── MATERIAL PROVIDED

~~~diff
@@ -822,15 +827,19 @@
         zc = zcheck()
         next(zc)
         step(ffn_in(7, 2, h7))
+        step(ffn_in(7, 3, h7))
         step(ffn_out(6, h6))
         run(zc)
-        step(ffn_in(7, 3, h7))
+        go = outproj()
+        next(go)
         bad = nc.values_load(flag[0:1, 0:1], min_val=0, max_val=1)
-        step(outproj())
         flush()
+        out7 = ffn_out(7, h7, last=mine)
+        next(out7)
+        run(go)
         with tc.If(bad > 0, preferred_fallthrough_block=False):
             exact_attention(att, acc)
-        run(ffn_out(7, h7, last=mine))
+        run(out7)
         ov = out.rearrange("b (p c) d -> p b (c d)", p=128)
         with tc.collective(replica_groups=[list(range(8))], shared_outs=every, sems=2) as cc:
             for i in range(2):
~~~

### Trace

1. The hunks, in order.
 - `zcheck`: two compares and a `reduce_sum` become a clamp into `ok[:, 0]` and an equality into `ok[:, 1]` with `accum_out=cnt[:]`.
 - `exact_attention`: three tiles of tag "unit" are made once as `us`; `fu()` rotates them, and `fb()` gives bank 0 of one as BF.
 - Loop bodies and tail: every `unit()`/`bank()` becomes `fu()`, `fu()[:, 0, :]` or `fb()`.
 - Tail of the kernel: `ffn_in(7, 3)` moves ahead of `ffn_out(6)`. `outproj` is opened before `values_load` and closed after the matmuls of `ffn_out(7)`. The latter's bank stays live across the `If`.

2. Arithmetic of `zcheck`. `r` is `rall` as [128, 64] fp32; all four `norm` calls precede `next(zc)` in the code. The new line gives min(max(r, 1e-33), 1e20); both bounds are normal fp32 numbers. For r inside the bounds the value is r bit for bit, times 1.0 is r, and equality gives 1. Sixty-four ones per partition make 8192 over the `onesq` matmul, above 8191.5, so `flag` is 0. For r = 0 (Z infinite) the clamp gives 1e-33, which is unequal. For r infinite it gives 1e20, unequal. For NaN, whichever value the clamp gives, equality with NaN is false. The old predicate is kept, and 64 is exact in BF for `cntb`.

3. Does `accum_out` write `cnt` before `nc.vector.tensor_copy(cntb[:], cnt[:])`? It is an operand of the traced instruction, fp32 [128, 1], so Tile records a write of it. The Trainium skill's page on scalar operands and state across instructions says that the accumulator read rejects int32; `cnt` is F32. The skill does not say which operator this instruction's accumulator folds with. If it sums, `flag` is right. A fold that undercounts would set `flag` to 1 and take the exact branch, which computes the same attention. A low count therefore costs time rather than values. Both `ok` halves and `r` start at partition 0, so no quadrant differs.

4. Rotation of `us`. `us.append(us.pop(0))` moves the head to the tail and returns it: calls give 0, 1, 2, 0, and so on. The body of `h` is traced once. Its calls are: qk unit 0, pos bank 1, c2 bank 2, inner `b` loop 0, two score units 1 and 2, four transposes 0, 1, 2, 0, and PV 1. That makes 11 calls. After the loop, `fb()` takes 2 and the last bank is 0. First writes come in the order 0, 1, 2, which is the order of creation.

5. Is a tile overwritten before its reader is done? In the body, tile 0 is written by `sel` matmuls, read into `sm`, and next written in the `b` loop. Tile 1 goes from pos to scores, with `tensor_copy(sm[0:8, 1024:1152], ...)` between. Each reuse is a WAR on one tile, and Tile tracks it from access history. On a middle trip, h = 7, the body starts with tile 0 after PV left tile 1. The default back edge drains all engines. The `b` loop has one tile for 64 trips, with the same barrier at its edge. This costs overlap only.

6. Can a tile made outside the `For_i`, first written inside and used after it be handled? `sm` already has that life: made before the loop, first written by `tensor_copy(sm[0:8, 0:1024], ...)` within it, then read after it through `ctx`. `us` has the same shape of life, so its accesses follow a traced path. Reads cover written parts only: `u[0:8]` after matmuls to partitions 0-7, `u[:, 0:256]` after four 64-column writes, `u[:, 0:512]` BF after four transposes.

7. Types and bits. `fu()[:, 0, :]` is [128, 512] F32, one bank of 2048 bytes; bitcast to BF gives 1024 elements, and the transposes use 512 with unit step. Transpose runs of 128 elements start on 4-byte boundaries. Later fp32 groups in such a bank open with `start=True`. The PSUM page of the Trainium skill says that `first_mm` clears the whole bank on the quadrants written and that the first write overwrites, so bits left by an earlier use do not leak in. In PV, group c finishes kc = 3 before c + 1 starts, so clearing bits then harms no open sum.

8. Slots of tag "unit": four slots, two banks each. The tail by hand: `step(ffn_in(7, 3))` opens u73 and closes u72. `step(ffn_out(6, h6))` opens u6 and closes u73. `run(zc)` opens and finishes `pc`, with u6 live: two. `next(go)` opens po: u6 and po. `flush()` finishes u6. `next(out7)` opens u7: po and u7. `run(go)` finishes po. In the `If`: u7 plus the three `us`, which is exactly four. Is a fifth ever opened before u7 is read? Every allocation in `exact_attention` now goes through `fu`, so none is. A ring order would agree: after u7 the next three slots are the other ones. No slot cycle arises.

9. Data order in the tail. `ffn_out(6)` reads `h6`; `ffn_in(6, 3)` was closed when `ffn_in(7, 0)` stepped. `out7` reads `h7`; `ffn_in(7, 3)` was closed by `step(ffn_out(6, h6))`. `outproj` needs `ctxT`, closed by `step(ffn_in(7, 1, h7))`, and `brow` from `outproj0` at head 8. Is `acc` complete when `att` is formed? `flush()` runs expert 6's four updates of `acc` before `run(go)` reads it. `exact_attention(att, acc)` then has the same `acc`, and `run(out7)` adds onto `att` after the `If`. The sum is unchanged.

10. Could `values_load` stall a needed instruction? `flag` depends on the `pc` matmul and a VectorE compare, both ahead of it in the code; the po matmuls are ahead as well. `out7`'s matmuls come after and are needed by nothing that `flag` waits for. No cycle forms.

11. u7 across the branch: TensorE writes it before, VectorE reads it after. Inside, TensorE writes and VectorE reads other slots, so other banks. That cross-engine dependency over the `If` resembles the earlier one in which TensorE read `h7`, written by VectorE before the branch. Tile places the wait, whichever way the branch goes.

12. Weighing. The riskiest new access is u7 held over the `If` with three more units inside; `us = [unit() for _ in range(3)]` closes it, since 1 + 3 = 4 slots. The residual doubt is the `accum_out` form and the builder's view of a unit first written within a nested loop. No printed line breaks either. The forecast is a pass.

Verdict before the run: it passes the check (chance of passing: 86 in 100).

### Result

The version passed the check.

────

Please transcribe all of the entries precisely.

~~~diff
@@ -822,15 +827,19 @@
         zc = zcheck()
         next(zc)
         step(ffn_in(7, 2, h7))
+        step(ffn_in(7, 3, h7))
         step(ffn_out(6, h6))
         run(zc)
-        step(ffn_in(7, 3, h7))
+        go = outproj()
+        next(go)
         bad = nc.values_load(flag[0:1, 0:1], min_val=0, max_val=1)
-        step(outproj())
         flush()
+        out7 = ffn_out(7, h7, last=mine)
+        next(out7)
+        run(go)
         with tc.If(bad > 0, preferred_fallthrough_block=False):
             exact_attention(att, acc)
-        run(ffn_out(7, h7, last=mine))
+        run(out7)
         ov = out.rearrange("b (p c) d -> p b (c d)", p=128)
         with tc.collective(replica_groups=[list(range(8))], shared_outs=every, sems=2) as cc:
             for i in range(2):
~~~

### Trace

1. The hunks, in order.
 - `zcheck`: two compares and a `reduce_sum` become a clamp into `ok[:, 0]` and an equality into `ok[:, 1]` with `accum_out=cnt[:]`.
 - `exact_attention`: three tiles of tag "unit" are made once as `us`; `fu()` rotates them, and `fb()` gives bank 0 of one as BF.
 - Loop bodies and tail: every `unit()`/`bank()` becomes `fu()`, `fu()[:, 0, :]` or `fb()`.
 - Tail of the kernel: `ffn_in(7, 3)` moves ahead of `ffn_out(6)`. `outproj` is opened before `values_load` and closed after the matmuls of `ffn_out(7)`. The latter's bank stays live across the `If`.

2. Arithmetic of `zcheck`. `r` is `rall` as [128, 64] fp32; all four `norm` calls precede `next(zc)` in the code. The new line gives min(max(r, 1e-33), 1e20); both bounds are normal fp32 numbers. For r inside the bounds the value is r bit for bit, times 1.0 is r, and equality gives 1. Sixty-four ones per partition make 8192 over the `onesq` matmul, above 8191.5, so `flag` is 0. For r = 0 (Z infinite) the clamp gives 1e-33, which is unequal. For r infinite it gives 1e20, unequal. For NaN, whichever value the clamp gives, equality with NaN is false. The old predicate is kept, and 64 is exact in BF for `cntb`.

3. Does `accum_out` write `cnt` before `nc.vector.tensor_copy(cntb[:], cnt[:])`? It is an operand of the traced instruction, fp32 [128, 1], so Tile records a write of it. The Trainium skill's page on scalar operands and state across instructions says that the accumulator read rejects int32; `cnt` is F32. The skill does not say which operator this instruction's accumulator folds with. If it sums, `flag` is right. A fold that undercounts would set `flag` to 1 and take the exact branch, which computes the same attention. A low count therefore costs time rather than values. Both `ok` halves and `r` start at partition 0, so no quadrant differs.

4. Rotation of `us`. `us.append(us.pop(0))` moves the head to the tail and returns it: calls give 0, 1, 2, 0, and so on. The body of `h` is traced once. Its calls are: qk unit 0, pos bank 1, c2 bank 2, inner `b` loop 0, two score units 1 and 2, four transposes 0, 1, 2, 0, and PV 1. That makes 11 calls. After the loop, `fb()` takes 2 and the last bank is 0. First writes come in the order 0, 1, 2, which is the order of creation.

5. Is a tile overwritten before its reader is done? In the body, tile 0 is written by `sel` matmuls, read into `sm`, and next written in the `b` loop. Tile 1 goes from pos to scores, with `tensor_copy(sm[0:8, 1024:1152], ...)` between. Each reuse is a WAR on one tile, and Tile tracks it from access history. On a middle trip, h = 7, the body starts with tile 0 after PV left tile 1. The default back edge drains all engines. The `b` loop has one tile for 64 trips, with the same barrier at its edge. This costs overlap only.

6. Can a tile made outside the `For_i`, first written inside and used after it be handled? `sm` already has that life: made before the loop, first written by `tensor_copy(sm[0:8, 0:1024], ...)` within it, then read after it through `ctx`. `us` has the same shape of life, so its accesses follow a traced path. Reads cover written parts only: `u[0:8]` after matmuls to partitions 0-7, `u[:, 0:256]` after four 64-column writes, `u[:, 0:512]` BF after four transposes.

7. Types and bits. `fu()[:, 0, :]` is [128, 512] F32, one bank of 2048 bytes; bitcast to BF gives 1024 elements, and the transposes use 512 with unit step. Transpose runs of 128 elements start on 4-byte boundaries. Later fp32 groups in such a bank open with `start=True`. The PSUM page of the Trainium skill says that `first_mm` clears the whole bank on the quadrants written and that the first write overwrites, so bits left by an earlier use do not leak in. In PV, group c finishes kc = 3 before c + 1 starts, so clearing bits then harms no open sum.

8. Slots of tag "unit": four slots, two banks each. The tail by hand: `step(ffn_in(7, 3))` opens u73 and closes u72. `step(ffn_out(6, h6))` opens u6 and closes u73. `run(zc)` opens and finishes `pc`, with u6 live: two. `next(go)` opens po: u6 and po. `flush()` finishes u6. `next(out7)` opens u7: po and u7. `run(go)` finishes po. In the `If`: u7 plus the three `us`, which is exactly four. Is a fifth ever opened before u7 is read? Every allocation in `exact_attention` now goes through `fu`, so none is. A ring order would agree: after u7 the next three slots are the other ones. No slot cycle arises.

9. Data order in the tail. `ffn_out(6)` reads `h6`; `ffn_in(6, 3)` was closed when `ffn_in(7, 0)` stepped. `out7` reads `h7`; `ffn_in(7, 3)` was closed by `step(ffn_out(6, h6))`. `outproj` needs `ctxT`, closed by `step(ffn_in(7, 1, h7))`, and `brow` from `outproj0` at head 8. Is `acc` complete when `att` is formed? `flush()` runs expert 6's four updates of `acc` before `run(go)` reads it. `exact_attention(att, acc)` then has the same `acc`, and `run(out7)` adds onto `att` after the `If`. The sum is unchanged.

10. Could `values_load` stall a needed instruction? `flag` depends on the `pc` matmul and a VectorE compare, both ahead of it in the code; the po matmuls are ahead as well. `out7`'s matmuls come after and are needed by nothing that `flag` waits for. No cycle forms.

11. u7 across the branch: TensorE writes it before, VectorE reads it after. Inside, TensorE writes and VectorE reads other slots, so other banks. That cross-engine dependency over the `If` resembles the earlier one in which TensorE read `h7`, written by VectorE before the branch. Tile places the wait, whichever way the branch goes.

12. Weighing. The riskiest new access is u7 held over the `If` with three more units inside; `us = [unit() for _ in range(3)]` closes it, since 1 + 3 = 4 slots. The residual doubt is the `accum_out` form and the builder's view of a unit first written within a nested loop. No printed line breaks either. The forecast is a pass.

Verdict before the run: it passes the check (chance of passing: 86 in 100).

### Result

The version passed the check.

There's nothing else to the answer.